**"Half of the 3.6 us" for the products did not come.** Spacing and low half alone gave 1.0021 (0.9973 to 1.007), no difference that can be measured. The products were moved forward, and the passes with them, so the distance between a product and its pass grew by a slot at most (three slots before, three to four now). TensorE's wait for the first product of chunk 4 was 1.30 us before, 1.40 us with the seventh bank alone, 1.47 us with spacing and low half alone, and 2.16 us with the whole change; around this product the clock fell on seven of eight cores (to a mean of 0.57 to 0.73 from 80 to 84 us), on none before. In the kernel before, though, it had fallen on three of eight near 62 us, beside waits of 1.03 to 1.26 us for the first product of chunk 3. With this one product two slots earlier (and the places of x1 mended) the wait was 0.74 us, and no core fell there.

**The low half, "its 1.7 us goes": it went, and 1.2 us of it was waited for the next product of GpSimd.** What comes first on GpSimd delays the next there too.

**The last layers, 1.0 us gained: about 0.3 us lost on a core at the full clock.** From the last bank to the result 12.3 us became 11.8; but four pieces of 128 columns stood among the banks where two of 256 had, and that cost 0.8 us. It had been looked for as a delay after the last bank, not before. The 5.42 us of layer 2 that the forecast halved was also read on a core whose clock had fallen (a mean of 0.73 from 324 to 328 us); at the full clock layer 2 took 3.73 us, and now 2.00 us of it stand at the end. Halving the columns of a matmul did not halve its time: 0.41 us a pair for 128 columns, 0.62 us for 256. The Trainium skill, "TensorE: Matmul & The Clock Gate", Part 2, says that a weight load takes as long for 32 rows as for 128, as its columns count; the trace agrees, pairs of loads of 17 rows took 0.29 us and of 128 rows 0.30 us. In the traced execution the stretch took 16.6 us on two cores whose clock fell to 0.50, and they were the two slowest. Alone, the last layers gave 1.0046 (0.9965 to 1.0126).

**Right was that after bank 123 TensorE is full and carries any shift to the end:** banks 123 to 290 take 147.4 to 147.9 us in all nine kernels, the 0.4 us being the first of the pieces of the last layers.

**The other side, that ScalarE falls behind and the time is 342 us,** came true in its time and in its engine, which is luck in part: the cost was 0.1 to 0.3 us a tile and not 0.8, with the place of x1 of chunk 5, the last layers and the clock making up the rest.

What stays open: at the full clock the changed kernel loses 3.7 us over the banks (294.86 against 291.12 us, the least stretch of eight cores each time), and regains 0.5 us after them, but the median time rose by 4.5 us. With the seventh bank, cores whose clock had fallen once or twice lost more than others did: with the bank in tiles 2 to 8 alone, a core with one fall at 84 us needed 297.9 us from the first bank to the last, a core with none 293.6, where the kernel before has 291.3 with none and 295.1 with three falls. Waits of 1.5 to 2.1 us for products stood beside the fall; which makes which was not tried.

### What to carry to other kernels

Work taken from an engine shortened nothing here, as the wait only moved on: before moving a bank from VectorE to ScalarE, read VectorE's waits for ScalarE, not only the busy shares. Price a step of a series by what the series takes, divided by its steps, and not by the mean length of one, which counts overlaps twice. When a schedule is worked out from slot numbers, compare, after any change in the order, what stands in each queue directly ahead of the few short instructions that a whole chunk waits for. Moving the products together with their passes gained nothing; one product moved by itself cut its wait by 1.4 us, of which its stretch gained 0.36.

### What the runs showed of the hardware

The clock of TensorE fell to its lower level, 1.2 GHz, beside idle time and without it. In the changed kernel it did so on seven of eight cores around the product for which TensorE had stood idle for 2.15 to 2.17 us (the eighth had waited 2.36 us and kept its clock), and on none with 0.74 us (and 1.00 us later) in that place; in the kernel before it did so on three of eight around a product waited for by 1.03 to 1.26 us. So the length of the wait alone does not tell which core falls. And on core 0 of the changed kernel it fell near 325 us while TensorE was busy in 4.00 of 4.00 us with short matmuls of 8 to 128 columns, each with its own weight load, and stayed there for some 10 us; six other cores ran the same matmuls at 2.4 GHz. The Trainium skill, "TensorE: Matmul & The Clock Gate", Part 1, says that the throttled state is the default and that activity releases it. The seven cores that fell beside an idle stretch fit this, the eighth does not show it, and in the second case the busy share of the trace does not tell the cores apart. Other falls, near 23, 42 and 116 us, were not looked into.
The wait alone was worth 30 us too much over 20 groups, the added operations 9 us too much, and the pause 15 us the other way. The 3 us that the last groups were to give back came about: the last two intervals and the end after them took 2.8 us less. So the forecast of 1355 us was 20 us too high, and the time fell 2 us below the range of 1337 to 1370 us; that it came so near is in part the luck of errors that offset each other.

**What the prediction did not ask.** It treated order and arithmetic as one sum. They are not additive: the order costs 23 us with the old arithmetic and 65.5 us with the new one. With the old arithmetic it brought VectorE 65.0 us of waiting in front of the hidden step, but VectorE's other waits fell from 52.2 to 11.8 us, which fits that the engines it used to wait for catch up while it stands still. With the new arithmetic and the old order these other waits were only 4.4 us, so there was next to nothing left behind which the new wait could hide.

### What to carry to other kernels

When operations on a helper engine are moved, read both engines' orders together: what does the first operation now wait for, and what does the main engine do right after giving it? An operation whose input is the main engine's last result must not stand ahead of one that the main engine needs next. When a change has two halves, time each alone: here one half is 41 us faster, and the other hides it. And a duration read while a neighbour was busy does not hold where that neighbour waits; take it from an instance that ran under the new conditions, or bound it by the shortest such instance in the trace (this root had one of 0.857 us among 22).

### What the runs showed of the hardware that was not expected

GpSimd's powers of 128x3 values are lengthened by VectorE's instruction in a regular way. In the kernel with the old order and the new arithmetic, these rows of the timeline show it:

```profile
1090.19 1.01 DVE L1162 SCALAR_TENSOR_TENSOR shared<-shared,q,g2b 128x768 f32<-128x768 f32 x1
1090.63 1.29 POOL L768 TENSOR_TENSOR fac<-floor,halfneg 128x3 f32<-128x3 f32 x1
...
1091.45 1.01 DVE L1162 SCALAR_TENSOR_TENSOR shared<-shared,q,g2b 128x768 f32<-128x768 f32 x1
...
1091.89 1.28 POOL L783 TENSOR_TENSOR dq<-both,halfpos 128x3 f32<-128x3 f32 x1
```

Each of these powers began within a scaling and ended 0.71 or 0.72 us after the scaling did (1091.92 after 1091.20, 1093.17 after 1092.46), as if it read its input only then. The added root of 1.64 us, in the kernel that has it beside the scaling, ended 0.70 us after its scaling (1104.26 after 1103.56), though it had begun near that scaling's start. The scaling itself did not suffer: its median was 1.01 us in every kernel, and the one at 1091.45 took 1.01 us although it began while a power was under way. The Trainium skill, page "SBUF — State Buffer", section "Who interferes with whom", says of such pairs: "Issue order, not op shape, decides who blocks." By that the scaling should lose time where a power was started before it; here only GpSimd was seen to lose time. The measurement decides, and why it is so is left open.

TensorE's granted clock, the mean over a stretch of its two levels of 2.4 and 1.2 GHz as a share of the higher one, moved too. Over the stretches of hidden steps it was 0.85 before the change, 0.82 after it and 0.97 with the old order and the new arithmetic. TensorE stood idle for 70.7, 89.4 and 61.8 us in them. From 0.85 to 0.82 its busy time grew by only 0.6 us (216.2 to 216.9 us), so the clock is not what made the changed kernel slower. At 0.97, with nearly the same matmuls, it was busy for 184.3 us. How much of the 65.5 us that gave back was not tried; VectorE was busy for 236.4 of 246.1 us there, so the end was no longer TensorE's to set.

= = =

**Exercise brief**
Only a number is expected here: the count of lines with the string "runs" in the material above.

**Reply**
2